Elle
a dix-sept ans, elle se prénomme Line, elle funambule sa vie en quête
d'instants absolus, d'instants qui recèlent le suc plénier de la vie. A
une fête, elle rencontre Julien, beau ténébreux désenchanté, elle le
met au défi de se jeter dans le vide, ce qu'il fait, sachant toutefois
que c'est d'un premier étage qu'il se précipite. Magnétisée par ce
garçon, happée par sa noirceur affichée autant que par sa rayonnante
beauté, Line entre dans son orbe et s'efforce de percer l'énigme de ses
phrases dédaigneuses et cinglantes. Elle s'attache tout
particulièrement à son sourire en forme de fêlure et à ses dons de
pianiste virtuose qui la subjuguent.
Elle ne s'arrache momentanément à la toxique fascination qu'exerce sur elle ce champion du dandysme ancienne manière que lorsqu'elle rencontre Andréa, autre jeune homme, lui aussi pianiste hors pair et promis à une carrière éblouissante. Andréa est l'antipode de Julien, son versant solaire et généreux. Très beau, très doué lui aussi, il se distingue par son goût de la vie, son adhésion aux joies qu'elle prodigue, toutes choses que Juline conspue copieusement. Dans la candeur d'Andréa, Line se respose du cynisme de Julien. Mais dans le coeur d'une rimbaldienne fille de 17 ans, tout n'est qu'ambivalence et notre narratrice ne peut s'empêcher de nourrir un certain mépris pour le caractère trop uni et les dispositions apparemment trop heureuses d'Andréa. Lorsque ce dernier l'encalmine, elle éprouve une poignante nostalgie pour les aspérités et les sarcasmes de Julien et ce d'autant plus depuis qu'elle a appris qu'une flamboyante jeune fille rousse, photographe de son état, s'est donné la mort pour avoir été répudiée par lui. La logique du désir triangulaire se déploie, se répercute dans de vertigineuses mises en abyme et notre adolescente cultive avec une belle frénésie l'attrait morbide qu'exerce sur elle l'ensorcelant Julien, couplant dans son désir éros et thanatos laquelle éclipse le trop lumineux, le trop vivant Andréa.
Line
oscille entre l'or et le noir mais les deux astres finissent par se
rencontrer et, contre toute attente, ils pactissent. Dès lors nos
trois héros deviennent inséparables et ils vont jusqu'à passer ensemble
des week-ends et même de longs séjours sur la chiquissime côte
normande. En proie à d'étranges mélancolies, ils devisent
interminablement, échangent de profondes pensées sur la vie, l'amour,
la mort et l'art. Ils s'autoproclament "instantanéistes" et célébrent
le culte des instants parfaits que Line, cependant, ne goûte jamais
plus pleinement que lorsqu'elle est seule.
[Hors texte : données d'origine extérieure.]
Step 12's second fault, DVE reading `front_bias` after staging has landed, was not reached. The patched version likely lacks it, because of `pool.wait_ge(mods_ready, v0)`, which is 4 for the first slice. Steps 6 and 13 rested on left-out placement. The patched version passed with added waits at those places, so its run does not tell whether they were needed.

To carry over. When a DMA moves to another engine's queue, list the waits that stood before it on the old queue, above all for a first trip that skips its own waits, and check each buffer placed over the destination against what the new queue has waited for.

Au fil du temps, Andréa se révèle plus complexe et plus tourmenté qu'on ne l'aurait cru (notamment parce que, interprète prodige, il se maudit de n'être pas apte à composer) tandis que Julien s'efface lentement et que Line s'achemine vers une forme d'apaisement dans la mesure où s'estompe son besoin compulsif de plaire, de paraître, d'être en perpétuelle représentation. Le factice et le clinquant cèdent la place à un état plus dénué, plus authentique.
Hymne à l'adolescence et à ses brûlures, ce roman rend un son étrangement inactuel, presque désuet. Les personnages, issus de la jeunesse dorée, sont tous furieusement beaux, artistes et chahutés par un mal de vivre romantique, baudelairien, très fin de siècle.
Un récit au charme prenant écrit par une toute jeune fille (l'auteur a tout juste 20 ans) au talent prometteur.